# Your objective
State the number of lines in the records beneath that hold the word "complete", and add nothing.

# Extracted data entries
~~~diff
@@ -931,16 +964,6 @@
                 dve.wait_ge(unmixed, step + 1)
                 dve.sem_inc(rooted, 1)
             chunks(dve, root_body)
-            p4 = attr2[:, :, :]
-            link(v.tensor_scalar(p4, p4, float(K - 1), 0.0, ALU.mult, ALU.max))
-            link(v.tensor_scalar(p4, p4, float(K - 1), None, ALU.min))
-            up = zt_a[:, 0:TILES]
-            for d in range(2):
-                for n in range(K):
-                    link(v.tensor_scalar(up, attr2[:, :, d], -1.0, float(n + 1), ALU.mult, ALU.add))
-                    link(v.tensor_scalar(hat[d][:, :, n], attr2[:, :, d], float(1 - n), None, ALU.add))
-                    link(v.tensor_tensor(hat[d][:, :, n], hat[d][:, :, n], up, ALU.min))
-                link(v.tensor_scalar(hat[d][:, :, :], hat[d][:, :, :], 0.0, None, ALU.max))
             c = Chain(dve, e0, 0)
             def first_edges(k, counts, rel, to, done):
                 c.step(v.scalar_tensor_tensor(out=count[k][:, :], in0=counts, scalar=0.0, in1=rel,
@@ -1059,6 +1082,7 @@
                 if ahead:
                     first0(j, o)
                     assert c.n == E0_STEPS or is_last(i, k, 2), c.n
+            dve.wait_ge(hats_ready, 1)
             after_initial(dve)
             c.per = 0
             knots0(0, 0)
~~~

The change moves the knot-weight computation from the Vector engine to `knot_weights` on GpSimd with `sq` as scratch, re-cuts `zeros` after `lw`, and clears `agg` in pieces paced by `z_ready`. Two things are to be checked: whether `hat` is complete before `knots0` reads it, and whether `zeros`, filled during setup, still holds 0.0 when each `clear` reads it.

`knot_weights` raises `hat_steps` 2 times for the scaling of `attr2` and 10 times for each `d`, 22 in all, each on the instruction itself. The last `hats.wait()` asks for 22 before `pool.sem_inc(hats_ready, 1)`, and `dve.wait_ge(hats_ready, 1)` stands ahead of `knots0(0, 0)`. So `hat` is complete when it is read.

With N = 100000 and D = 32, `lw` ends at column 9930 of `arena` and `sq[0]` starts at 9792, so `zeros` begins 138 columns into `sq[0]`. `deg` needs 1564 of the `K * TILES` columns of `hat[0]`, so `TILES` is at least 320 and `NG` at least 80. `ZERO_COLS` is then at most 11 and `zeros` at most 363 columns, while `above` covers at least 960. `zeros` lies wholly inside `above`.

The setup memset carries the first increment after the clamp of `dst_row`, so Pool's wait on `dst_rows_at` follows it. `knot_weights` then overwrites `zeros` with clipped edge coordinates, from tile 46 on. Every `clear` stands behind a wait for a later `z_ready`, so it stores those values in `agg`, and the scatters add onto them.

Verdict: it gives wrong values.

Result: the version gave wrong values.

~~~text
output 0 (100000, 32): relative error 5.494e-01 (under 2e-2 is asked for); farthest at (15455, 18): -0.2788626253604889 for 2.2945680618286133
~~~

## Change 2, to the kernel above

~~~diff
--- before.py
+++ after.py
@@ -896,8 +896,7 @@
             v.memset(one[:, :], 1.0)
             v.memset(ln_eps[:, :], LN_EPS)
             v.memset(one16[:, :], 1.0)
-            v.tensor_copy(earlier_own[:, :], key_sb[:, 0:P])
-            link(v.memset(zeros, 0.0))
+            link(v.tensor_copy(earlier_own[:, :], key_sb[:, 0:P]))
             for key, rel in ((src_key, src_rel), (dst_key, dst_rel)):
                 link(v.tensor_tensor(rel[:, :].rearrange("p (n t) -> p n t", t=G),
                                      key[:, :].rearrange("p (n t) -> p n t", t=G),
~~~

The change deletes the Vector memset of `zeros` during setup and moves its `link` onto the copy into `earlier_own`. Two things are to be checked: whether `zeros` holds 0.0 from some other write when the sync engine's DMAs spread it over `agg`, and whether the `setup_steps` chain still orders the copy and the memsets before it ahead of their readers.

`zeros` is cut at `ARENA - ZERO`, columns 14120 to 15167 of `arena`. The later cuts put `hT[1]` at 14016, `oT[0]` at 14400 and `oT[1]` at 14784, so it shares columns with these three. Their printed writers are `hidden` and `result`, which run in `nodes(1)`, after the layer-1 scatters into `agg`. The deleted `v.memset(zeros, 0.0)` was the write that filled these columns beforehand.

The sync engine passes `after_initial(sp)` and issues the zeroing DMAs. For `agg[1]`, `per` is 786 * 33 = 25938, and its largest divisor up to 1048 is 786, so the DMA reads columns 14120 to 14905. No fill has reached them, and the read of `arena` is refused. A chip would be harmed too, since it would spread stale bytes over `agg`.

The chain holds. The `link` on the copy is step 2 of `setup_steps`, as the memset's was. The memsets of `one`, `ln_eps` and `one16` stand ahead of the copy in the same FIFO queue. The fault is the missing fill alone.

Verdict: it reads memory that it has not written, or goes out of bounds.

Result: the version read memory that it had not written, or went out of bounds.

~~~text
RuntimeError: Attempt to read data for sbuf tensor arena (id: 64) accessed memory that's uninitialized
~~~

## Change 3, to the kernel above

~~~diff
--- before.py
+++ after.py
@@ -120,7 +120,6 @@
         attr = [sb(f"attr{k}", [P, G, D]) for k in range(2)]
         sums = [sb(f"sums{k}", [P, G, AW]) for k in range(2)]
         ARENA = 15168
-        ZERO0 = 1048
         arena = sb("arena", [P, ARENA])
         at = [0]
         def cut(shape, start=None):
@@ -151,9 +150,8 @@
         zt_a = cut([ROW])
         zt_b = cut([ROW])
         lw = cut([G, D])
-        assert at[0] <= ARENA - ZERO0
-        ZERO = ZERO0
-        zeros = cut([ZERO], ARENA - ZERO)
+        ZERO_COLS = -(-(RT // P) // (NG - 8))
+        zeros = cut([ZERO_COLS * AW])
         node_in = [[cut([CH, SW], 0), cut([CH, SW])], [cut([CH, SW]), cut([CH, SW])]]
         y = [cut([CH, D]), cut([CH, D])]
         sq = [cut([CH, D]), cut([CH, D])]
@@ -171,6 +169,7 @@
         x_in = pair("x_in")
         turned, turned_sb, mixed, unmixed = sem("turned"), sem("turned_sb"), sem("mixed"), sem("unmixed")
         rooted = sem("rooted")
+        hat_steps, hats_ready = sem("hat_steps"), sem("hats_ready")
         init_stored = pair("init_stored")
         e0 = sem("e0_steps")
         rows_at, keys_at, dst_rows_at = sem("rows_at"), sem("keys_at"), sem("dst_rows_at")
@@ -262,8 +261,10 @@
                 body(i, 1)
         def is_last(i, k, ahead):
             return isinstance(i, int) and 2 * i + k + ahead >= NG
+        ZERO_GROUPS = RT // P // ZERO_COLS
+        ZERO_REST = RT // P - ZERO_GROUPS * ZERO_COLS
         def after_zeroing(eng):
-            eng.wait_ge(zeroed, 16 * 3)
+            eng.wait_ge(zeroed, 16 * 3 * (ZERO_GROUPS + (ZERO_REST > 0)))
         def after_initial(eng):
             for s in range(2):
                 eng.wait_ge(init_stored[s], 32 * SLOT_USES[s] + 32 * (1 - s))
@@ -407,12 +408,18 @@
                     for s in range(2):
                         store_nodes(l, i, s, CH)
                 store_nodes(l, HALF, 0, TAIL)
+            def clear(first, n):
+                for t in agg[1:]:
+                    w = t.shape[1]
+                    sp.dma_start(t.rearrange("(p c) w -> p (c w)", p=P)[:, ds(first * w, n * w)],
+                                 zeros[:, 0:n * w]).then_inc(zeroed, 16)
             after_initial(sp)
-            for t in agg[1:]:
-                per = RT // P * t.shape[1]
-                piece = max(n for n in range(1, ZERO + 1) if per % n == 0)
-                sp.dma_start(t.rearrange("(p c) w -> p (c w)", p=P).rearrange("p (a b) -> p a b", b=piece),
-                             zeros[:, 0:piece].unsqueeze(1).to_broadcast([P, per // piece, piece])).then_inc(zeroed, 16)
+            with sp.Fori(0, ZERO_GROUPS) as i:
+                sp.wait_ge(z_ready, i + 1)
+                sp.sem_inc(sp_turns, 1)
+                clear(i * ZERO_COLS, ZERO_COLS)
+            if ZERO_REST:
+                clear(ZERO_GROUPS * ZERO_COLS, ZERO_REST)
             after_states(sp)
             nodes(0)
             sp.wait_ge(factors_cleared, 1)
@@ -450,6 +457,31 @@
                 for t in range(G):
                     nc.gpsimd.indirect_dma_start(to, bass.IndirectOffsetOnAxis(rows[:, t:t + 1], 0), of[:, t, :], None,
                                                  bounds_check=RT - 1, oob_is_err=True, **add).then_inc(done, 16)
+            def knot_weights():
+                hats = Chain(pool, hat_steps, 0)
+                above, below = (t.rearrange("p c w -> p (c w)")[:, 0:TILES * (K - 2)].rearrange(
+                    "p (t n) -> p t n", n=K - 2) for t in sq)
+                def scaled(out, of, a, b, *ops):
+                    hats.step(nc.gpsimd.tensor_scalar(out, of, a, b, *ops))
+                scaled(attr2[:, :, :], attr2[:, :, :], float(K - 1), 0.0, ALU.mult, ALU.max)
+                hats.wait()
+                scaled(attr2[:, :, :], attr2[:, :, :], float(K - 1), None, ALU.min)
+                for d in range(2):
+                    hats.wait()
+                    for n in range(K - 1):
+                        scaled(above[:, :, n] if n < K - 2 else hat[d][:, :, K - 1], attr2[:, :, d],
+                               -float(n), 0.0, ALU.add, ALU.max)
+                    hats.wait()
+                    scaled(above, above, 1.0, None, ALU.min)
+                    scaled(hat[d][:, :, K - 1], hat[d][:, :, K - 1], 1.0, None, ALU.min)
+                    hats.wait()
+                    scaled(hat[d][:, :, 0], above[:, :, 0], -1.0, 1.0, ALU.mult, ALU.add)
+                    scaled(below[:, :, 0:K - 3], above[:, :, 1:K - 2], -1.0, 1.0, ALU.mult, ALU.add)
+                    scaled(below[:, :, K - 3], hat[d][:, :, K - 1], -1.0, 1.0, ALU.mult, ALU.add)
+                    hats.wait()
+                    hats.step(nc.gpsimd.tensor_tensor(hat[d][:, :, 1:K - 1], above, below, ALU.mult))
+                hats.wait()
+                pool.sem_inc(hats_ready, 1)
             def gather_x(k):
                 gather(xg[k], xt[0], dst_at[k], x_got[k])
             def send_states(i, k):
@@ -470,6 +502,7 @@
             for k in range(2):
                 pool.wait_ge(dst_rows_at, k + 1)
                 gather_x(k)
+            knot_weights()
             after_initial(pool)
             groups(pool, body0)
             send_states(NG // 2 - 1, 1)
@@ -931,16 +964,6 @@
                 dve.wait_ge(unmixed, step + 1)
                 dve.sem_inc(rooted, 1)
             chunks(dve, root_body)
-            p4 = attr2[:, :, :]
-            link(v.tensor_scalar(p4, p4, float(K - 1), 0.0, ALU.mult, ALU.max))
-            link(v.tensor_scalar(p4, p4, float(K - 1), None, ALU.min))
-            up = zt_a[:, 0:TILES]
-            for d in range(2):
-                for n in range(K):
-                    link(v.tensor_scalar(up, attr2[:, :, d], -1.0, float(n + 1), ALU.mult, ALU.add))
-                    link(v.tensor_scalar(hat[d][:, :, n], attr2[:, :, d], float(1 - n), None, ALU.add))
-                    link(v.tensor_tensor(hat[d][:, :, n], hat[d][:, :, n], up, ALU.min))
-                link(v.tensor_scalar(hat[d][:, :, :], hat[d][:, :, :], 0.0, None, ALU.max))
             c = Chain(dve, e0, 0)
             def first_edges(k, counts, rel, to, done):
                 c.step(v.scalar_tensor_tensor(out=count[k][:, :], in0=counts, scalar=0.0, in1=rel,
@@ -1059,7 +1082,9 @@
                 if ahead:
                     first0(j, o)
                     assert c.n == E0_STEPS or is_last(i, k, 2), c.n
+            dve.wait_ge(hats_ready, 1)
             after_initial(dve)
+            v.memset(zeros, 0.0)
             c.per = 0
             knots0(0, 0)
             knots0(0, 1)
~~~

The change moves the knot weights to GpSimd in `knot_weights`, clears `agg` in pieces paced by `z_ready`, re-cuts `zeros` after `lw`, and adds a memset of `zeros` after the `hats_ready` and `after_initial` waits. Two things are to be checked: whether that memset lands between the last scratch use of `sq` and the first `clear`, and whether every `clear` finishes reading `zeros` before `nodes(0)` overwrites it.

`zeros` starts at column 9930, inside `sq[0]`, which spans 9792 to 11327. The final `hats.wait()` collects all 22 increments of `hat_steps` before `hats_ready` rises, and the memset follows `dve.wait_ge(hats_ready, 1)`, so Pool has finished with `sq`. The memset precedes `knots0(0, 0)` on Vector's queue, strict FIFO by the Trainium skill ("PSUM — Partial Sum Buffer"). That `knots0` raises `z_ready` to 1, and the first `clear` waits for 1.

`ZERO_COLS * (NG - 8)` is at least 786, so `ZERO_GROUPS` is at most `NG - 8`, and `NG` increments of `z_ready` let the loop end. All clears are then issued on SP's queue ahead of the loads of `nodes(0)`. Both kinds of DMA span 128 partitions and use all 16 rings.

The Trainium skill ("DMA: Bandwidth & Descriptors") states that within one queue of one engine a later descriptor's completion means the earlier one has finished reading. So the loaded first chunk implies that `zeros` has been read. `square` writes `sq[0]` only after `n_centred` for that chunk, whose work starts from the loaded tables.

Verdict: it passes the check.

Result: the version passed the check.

# Response
2